Ah, New Zealand. What a spectacular place! Jagged mountain peaks. Crystal clear turquoise waters. Endless sandy beaches. Lush temperate rainforests. And thundering waterfalls.

I’ve just had the pleasure of spending a month there, and I was blown away.

Its landscapes are vast and unspoiled. And I’ve never been anywhere so clean. It markets itself as 100% pure – and I have to agree, it’s pristine!

Or at least, it was. Until I arrived.

Traveling with MS is never easy. No matter how well you plan it, it’s tiring. And I knew this trip would be especially taxing, with two long back-to-back flights and an ambitious itinerary. After a couple of weeks, it didn’t surprise me when my symptoms began to flare.

But this trip introduced me to a new travel partner – a consequence of MS that I hadn’t previously experienced and that I didn’t expect: bowel dysfunction.

As someone with bladder issues, I spend a lot of time in the bathroom. And one of the great things about New Zealand is that there are free public washrooms in almost every community, clearly marked with little blue signs. Once I realized this, it calmed me down. I didn’t stress as much about emptying my bladder, because I knew I could go at will.
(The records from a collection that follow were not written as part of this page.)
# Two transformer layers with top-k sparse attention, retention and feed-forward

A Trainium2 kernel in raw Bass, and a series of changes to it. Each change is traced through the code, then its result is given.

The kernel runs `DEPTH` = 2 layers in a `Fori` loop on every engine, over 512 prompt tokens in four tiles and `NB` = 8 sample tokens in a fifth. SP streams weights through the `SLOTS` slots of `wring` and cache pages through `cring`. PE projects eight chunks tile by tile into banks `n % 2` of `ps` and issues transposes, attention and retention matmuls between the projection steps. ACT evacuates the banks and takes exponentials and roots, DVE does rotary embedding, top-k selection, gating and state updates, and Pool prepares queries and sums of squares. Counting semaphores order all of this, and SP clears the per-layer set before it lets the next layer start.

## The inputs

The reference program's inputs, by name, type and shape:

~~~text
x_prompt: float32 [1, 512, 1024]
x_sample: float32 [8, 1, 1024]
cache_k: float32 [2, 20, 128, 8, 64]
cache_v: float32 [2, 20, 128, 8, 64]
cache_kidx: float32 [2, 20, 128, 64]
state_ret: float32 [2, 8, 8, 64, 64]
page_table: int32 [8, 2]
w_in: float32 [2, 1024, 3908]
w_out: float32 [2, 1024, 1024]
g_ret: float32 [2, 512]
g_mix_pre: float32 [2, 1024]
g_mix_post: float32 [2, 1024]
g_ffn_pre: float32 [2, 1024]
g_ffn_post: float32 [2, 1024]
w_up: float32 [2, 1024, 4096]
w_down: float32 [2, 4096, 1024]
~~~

“Isn’t this FANTASTIC?!!!!!” I exclaimed to my husband, over and over again. He thought it was really funny that I was raving more about the washrooms than I was about the sights.
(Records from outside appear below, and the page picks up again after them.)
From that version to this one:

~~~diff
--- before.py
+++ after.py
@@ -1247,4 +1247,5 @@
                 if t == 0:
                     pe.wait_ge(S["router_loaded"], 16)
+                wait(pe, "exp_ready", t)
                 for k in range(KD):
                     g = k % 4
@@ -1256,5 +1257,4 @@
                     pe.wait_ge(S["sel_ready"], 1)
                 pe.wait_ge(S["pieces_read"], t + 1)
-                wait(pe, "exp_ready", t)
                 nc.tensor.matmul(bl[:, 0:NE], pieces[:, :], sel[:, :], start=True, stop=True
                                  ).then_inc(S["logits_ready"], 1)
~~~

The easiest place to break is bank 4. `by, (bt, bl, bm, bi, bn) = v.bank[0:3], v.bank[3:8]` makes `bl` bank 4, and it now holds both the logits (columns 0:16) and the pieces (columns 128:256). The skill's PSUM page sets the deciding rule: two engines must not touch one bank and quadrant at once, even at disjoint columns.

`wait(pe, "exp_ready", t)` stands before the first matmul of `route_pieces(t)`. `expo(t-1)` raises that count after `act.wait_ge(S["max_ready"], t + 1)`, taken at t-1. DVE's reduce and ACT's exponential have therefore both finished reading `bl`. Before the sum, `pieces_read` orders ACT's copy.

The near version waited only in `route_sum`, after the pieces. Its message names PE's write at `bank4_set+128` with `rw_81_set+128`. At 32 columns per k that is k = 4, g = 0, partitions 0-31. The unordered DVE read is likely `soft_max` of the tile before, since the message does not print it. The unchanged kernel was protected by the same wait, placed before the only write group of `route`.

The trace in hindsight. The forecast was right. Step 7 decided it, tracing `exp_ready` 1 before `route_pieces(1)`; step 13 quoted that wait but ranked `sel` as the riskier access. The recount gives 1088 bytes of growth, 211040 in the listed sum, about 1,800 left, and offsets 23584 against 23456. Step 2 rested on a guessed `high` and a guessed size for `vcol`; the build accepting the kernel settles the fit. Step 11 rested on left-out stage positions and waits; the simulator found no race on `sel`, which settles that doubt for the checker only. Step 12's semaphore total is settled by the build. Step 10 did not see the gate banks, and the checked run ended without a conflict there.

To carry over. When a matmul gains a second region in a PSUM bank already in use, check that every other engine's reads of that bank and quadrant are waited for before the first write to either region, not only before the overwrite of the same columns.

Then I was hit by the sudden urge to poop. And we weren’t laughing anymore.

I clenched my butt cheeks together, but I wasn’t too worried, as I knew there’d be a washroom in the very next town.

Except, this time, there wasn’t. And that’s when the shit hit the fan.

“OMG!!! I’ve REALLY got to go! We’ve GOT to find a place to stop!”

I frantically searched the roadside for a concealed spot to do my business, and finally spied some bushes in a scenic reserve. I was hoping for more cover, but that would do!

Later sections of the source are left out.